The reason given was that the government had not budgeted sufficient funds to stock up the commodity. This begs another question: why has the government not budgeted enough funds since maize is the staple food of the people?

Incidentally, this problem gives credence to the theory of Professor Amartya Sen, Nobel Prize laureate in economics, to the effect that famines are not always a matter of food shortage but absence of logistics- taking the food from regions where it is abundant to where it is in short supply. People also starve because they have no money to pay for the food.

Some people will blame the Minister of Finance for not having made adequate provision for the transportation of maize from where it is harvested to where it must be stored. But resort to elementary economics will spread the blame instead of confining it to the Minister of Finance.

The first lesson you learn in economics are the postulates called scarcity and opportunity costs. The wants and needs people have are greater than the means of satisfying those needs or wants. In simple language, people never have enough to buy all the things they want to have.

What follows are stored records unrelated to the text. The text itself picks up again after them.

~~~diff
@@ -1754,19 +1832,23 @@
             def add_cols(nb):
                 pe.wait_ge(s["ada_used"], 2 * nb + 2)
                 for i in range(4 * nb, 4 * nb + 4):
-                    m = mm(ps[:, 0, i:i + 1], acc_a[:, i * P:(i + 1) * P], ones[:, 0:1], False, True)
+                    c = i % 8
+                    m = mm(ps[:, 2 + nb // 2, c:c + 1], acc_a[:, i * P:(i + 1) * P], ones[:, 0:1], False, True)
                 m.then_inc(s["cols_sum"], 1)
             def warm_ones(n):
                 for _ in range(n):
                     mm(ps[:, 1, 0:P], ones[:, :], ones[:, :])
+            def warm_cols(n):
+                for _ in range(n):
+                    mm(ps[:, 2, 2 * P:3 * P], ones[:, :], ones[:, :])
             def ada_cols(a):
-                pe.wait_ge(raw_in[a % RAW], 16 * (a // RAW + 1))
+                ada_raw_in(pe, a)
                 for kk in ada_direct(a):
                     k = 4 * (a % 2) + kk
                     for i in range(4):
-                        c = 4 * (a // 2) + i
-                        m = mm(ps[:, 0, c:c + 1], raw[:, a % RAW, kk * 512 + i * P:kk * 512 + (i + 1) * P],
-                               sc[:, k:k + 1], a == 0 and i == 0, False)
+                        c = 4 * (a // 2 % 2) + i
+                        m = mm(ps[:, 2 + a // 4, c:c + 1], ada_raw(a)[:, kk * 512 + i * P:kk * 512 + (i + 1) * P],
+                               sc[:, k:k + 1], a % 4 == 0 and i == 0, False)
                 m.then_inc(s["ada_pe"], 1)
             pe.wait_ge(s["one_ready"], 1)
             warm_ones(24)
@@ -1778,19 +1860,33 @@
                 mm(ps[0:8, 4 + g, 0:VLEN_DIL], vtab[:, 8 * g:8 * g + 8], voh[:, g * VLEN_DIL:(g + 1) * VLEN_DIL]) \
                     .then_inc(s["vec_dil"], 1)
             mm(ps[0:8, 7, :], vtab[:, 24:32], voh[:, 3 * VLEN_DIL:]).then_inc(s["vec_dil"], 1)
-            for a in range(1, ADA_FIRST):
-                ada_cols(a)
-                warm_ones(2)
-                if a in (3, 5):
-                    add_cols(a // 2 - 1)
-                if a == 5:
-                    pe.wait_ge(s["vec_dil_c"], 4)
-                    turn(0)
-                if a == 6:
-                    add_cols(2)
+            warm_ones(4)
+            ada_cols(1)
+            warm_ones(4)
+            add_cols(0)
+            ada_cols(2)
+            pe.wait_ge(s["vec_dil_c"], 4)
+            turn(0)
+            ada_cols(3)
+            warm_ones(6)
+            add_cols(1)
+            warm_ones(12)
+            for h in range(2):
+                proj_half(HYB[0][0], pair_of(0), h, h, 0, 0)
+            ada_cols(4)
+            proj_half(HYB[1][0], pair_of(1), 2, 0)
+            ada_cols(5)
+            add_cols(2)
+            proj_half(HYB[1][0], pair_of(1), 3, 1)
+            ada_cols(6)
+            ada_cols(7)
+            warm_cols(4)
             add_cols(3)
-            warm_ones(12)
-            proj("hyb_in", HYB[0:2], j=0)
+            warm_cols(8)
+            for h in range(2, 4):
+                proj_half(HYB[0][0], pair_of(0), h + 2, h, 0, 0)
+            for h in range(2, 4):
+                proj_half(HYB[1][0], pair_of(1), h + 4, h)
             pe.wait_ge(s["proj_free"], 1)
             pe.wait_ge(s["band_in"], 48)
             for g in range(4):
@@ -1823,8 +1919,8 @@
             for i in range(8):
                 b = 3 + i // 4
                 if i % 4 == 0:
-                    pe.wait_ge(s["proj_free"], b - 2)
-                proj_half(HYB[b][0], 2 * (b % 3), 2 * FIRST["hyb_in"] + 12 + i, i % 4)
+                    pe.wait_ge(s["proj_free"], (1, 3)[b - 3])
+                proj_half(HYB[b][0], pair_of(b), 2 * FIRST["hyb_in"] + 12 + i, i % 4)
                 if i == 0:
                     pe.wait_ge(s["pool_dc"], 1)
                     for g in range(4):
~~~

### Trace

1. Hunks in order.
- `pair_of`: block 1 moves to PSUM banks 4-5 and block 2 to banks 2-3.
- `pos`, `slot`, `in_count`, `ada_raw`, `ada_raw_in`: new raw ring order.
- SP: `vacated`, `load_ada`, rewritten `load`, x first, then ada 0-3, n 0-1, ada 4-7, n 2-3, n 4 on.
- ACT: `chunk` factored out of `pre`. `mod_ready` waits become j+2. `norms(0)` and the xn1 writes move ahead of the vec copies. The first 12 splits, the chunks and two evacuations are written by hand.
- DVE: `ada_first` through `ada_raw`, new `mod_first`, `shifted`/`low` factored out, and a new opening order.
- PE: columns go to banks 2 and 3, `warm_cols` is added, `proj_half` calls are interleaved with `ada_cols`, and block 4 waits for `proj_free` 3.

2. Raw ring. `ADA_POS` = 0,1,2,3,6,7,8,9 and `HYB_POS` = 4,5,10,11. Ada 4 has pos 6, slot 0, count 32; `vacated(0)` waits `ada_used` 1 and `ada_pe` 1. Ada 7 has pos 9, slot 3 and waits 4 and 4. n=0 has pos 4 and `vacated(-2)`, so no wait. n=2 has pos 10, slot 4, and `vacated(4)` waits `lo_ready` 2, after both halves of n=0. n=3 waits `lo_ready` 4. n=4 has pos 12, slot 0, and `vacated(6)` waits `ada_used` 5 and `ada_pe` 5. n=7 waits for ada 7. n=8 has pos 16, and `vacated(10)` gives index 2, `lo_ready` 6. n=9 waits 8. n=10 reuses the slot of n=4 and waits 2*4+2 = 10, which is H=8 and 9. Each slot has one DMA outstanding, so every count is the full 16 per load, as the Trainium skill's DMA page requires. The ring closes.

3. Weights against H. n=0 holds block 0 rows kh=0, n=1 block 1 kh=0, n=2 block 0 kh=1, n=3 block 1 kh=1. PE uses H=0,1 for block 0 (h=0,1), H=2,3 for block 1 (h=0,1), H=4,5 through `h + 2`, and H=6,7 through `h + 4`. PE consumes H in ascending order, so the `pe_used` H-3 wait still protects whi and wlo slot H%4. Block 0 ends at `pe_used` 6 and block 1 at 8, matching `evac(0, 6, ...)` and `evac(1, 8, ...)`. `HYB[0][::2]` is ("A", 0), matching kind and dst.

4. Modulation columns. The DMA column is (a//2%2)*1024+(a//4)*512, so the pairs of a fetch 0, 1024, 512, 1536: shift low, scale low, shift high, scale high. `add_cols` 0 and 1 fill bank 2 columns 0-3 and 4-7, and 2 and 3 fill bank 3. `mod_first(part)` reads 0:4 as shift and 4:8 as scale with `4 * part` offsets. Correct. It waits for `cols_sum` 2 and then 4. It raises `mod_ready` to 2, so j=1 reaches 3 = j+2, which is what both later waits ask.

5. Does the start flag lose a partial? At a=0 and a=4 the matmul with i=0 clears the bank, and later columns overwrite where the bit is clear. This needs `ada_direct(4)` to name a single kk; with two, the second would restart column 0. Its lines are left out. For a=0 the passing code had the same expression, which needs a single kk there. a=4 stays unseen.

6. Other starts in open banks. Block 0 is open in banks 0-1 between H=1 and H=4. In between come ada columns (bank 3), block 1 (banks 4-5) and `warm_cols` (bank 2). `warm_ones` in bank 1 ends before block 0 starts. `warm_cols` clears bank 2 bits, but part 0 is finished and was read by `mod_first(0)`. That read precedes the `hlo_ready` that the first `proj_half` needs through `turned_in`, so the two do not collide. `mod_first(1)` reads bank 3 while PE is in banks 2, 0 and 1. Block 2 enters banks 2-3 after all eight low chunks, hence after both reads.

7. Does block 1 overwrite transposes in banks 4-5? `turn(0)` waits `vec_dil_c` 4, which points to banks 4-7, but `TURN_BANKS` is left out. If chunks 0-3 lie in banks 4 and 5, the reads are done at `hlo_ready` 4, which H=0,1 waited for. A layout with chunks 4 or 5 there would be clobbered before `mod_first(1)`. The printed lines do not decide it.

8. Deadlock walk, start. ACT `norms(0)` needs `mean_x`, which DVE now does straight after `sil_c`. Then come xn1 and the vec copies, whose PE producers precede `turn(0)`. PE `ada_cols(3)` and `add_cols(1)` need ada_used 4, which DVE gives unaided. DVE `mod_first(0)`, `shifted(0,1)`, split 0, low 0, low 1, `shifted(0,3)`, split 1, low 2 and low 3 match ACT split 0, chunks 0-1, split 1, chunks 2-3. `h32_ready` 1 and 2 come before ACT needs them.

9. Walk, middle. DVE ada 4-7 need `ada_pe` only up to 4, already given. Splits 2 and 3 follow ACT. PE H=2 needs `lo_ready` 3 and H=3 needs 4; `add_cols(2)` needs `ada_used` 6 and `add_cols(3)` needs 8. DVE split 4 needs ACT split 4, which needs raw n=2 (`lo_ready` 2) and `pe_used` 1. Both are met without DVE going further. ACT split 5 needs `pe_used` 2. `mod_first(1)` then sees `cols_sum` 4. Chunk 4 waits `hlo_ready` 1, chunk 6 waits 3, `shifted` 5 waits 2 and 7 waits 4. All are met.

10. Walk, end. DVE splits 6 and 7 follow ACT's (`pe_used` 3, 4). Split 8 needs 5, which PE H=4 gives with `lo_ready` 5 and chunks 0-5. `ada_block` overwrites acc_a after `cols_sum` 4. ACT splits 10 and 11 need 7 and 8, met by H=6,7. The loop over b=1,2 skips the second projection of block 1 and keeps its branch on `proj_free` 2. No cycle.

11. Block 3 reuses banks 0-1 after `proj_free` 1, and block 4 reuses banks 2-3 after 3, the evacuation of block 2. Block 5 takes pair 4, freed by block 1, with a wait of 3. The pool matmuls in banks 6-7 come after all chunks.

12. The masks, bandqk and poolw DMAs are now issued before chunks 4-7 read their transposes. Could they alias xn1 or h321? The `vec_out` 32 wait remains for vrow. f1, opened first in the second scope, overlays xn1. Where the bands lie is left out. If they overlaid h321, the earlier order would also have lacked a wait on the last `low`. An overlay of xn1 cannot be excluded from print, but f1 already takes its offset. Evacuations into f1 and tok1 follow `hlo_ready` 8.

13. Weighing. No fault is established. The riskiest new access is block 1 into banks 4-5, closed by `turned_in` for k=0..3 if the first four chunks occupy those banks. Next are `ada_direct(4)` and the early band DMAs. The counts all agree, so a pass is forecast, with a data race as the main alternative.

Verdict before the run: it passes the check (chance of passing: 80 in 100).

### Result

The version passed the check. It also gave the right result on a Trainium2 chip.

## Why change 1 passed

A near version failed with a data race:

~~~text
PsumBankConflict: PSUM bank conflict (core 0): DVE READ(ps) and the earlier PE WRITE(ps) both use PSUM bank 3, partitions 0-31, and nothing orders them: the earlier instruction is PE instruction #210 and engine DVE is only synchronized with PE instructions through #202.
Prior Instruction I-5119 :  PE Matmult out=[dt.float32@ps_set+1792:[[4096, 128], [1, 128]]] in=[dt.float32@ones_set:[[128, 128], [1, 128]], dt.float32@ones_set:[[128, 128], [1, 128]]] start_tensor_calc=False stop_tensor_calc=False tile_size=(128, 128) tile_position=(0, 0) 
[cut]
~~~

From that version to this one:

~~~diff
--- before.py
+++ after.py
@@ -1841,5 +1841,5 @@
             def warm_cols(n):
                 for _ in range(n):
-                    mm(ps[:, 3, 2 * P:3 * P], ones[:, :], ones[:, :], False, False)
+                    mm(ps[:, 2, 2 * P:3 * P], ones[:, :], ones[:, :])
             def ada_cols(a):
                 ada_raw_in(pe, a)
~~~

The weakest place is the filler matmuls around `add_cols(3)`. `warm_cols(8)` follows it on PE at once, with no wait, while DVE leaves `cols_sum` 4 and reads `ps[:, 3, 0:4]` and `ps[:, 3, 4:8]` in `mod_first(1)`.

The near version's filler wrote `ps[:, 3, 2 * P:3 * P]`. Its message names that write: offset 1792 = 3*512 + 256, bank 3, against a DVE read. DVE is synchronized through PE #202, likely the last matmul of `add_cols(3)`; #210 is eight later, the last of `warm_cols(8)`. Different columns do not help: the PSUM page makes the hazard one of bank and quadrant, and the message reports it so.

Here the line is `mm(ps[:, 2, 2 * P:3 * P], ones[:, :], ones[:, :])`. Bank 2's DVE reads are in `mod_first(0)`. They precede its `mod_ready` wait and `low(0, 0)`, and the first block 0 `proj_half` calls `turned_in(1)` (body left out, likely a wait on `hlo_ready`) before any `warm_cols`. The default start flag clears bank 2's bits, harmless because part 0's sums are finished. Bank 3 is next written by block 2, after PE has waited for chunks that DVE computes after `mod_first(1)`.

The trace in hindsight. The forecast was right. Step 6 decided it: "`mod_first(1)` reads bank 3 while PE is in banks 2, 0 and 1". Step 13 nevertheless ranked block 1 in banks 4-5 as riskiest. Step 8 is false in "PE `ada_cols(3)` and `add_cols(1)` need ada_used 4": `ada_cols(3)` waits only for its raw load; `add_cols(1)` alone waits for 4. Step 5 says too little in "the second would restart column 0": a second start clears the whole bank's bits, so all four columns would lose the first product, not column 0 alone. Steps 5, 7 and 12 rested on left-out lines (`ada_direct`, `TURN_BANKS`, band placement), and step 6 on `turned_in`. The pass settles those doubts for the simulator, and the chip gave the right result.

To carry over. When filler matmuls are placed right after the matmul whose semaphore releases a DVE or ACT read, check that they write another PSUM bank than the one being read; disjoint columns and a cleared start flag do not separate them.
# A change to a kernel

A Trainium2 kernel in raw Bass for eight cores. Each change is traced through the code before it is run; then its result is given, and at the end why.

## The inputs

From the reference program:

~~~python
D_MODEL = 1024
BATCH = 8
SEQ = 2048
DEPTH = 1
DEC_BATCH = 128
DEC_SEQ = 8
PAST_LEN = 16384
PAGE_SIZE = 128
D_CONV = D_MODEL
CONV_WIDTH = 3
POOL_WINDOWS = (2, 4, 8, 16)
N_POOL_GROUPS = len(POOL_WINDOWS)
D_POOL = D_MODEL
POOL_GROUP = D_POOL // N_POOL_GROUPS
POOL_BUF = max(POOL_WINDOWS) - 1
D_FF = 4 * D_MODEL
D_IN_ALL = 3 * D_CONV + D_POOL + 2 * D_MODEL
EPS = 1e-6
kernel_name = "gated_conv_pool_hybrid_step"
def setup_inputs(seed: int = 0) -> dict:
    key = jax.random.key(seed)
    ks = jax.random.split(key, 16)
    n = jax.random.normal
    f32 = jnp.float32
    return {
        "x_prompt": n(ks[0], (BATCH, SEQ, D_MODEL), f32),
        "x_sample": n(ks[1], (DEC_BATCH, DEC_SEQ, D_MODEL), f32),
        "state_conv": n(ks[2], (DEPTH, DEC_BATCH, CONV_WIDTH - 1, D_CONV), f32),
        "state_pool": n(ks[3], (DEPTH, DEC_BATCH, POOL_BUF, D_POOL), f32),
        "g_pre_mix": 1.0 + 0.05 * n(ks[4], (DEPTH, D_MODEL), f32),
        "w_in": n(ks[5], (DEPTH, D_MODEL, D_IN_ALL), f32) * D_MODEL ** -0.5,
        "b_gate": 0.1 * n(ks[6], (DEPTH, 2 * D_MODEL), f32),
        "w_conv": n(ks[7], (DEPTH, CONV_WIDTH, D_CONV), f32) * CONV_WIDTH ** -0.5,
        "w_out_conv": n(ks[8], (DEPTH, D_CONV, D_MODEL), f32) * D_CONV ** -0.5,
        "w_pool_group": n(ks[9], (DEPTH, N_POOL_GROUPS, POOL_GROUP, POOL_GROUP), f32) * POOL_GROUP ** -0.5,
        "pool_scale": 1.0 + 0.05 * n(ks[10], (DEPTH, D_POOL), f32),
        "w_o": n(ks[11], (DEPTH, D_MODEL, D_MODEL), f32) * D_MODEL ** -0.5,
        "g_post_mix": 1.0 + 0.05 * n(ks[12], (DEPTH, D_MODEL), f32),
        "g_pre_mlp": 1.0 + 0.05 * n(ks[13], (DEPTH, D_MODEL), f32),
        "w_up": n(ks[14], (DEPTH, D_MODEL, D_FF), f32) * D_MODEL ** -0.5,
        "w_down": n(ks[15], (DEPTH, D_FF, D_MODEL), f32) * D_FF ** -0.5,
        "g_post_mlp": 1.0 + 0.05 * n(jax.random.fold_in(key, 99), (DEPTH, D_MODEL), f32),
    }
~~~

Opportunity cost states that anything you buy has two types of costs, financial and opportunity (real) cost. If you have two million kwacha only but you want to buy both a car and a house costing more or less the same amount, you cannot buy both. You must make a choice. If you buy a car then you have foregone the opportunity to buy a house, if you buy a house then you have lost the opportunity to buy a car.

Thus when you buy one thing, you forgo another. That thing which you have foregone or failed to buy is the opportunity cost, the opportunity lost.

The government has failed to provide enough money for stocking maize because the total amount of money it has raised is finite, less than the needs of the nation which have to be satisfied.

In situations of scarce resources organised members of society extract from a government more than others do. We have heard time and time again trade unions are pressing for higher salaries, percentage increase well-above percentage growth rates of the economy.

Those who will suffer as a result of food shortages are the unorganized ones including peasant farmers. As the government was accommodating the demands of one pressure group or another its pool of resources was diminishing. Now some of us ask why the government did not budget enough for food reserves.

Members of the media visited me to ask my opinion as to whether Malawi has done well economically and socially during its 49 years of independence.

What other commentators have said suggest that they are not part of the group to which I belong, the group that grew to manhood and parenthood during colonial days.

To describe the period 1964 to 2013 as shameful, wasted is an exercise in exaggeration and ingratitude. There have been palpable changes since Nysaland sloughed off the colonial mantle to become an independent Malawi.

What is not disputable is that compared with countries like Singapore, Mauritus, Botswana, Taiwan we have under-performed which is not the same thing as we have been idle or we have messed around.

Two things prevent an individual from making full use of his or her talent. One of these is self pity; self-help is better than self-pity. We should not waste time grumbling and feeling despondent over what we and our leaders have done or failed to do. We should be talking of self-help as the tool of the future.

The other thing is to avoid self-despising. Once you have lost respect for yourself and your leaders, you have lost the foundation on which to build a future. Great achievers of the world have had a healthy self love and self-respect. If you love yourself you will do things that will advance your interest.

Tentatively I would say we should, reposition ourselves by selling up new institutions that will work differently from these we have lived with for nearly half a century. Our very mindset should be refreshed with a healthy respect for hard work, frugality and patience, continuous study should be our way of life.